Carrefour On-Premise Big Data Platform

Case Study

On-Premise Big Data Platform Developed for Carrefour

eSolutions has implemented for Carrefour Romania a big-data platform with the purpose of optimizing the company’s operations. The platform aggregates information about stocks, prices, sales, promotions, orders, etc. from shops and warehouses all over the country.

Data is collected and processed in a centralized manner in order to be subsequently consumed by other systems and applications, through APIs, or transferred to external systems.

The big-data platform implemented for Carrefour Romania increases performance and process scalability, has high availability to perform daily routine activities, and facilitates access to data for the entire ecosystem of apps and IT systems. The platform supports product lifecycle automation through integrated technologies and increases the speed at which changes can be made, therefore contributing to the optimization of operations by decreasing data processing time.

The Client

With over 10.100 stores in 34 countries, the Carrefour Group is the second retailer in the world and leading in Europe. Daily, over 10 million customers visit Carrefour stores across the world, enjoying a wide variety of products and services at fair prices.

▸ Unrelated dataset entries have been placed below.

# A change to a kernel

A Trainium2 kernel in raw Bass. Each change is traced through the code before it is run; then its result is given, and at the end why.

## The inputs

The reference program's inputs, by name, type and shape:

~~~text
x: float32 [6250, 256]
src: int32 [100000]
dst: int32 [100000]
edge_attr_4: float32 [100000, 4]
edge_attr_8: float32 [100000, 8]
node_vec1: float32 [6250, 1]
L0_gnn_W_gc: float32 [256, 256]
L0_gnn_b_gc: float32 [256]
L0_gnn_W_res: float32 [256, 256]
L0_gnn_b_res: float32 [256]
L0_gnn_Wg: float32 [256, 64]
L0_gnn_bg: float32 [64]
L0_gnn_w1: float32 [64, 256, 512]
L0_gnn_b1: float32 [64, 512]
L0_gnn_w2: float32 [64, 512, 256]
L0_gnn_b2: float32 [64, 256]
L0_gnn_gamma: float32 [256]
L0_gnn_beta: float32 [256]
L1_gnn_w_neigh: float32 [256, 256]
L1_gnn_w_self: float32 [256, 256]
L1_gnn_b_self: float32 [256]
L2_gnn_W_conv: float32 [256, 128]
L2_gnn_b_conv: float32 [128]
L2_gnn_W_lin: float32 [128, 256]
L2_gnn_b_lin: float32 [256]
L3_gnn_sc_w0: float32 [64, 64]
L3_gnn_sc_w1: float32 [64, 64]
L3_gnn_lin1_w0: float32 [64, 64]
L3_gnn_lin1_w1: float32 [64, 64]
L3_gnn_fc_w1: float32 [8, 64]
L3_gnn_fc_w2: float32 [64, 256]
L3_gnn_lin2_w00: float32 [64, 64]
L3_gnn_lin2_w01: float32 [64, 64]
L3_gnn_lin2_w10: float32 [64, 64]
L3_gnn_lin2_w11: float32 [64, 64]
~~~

In Romania, the Carrefour Group offers its customers multiple shopping possibilities, both in physical shops as well as online, through the unique portal at www.carrefour.ro or through the delivery service BRINGO.

Business Challenge

With the evolution of the company, business needs and technical requirements have increased. Thus, our partner was dealing with a series of challenges, such as: accumulating large volumes of data over time, as a result of increasing the number of stores; heterogeneous systems that were producing data; increasing data processing needs and transforming it into valuable information; the need to dramatically decrease the time in which data becomes available (real-time/ near real-time).

Therefore, the client was facing difficulties in centralizing, processing, and transmitting data due to its large volume, inconsistency, and lack of standardization. Communication between applications and platforms was hampered by the complexity of the ecosystem and the inexistence of a standardized approach.

Solution delivered

  • The first step in laying the foundation of the big-data platform was to install and configure the infrastructure (servers, virtual machines). We opted for scalable cloud-ready infrastructure, using the Hadoop platform.
  • For the data collection/transfer/ingestion layer we chose Apache NiFi, an extremely flexible, efficient, and complete solution. We used Apache Hadoop (HDFS), on multiple nodes, for distributed data storage. Distributed data processing is made with Apache Spark and real-time events are processed with Apache Kafka (Kafka streams).
  • Storage of data processed according to business needs is made using Apache Cassandra (high performance for scalability, throughput, and availability). For other usage scenarios, PostgreSQL, Redis, and Apache Druid are also used.
  • Data is offered for consumption (ingestion) in different formats, via secure APIs.
  • From the security point of view, differentiated access was configured between different data areas, alerts were configured, as well as data recovery procedures in case of emergency.
  • The platform includes a monitoring solution offering information and alerts not only concerning the infrastructure and technical components but also for the business processes being executed. For logging and monitoring, we used ELK Stack (Elasticsearch, Logstash, Kibana).
  • The solution has been built so that any component can scale horizontally for future business needs or technological developments, offering, at the same time, high availability and fast access to data.

Results

The big-data platform implemented for Carrefour gathers data from across 400 stores concerning 500.000 unique products, being updated and served to other applications in real-time. There are aggregated, among others, 35 million records that show the image of each product (stock, price, attributes, promotions, etc.) in all stores. Data flows processed in one day exceed 10 billion records.

The platform helps streamline and simplify internal processes, ensuring real-time access to data for the entire Carrefour application ecosystem, thus becoming a unique operational data source. For Carrefour customers, the entire process translates into improving the shopping experience through the eCommerce platform and product delivery services (Bringo).

The Team

The first phase of the project started at the end of 2017. Subsequently, new flows and features have been constantly developed, the project still being in progress. The project team is a complex one, including Big Data Solution Architects, Big Data Developers, Big Data Engineers, SysOps, Project Manager.

Technologies

Apache NiFi (for Data Ingest), HDFS (for Data Lake), Kafka Streams (for Event Sourcing), Spark (for Batch Processing), PostgreSQL, Redis, Cassandra, Druid (for Data Storage).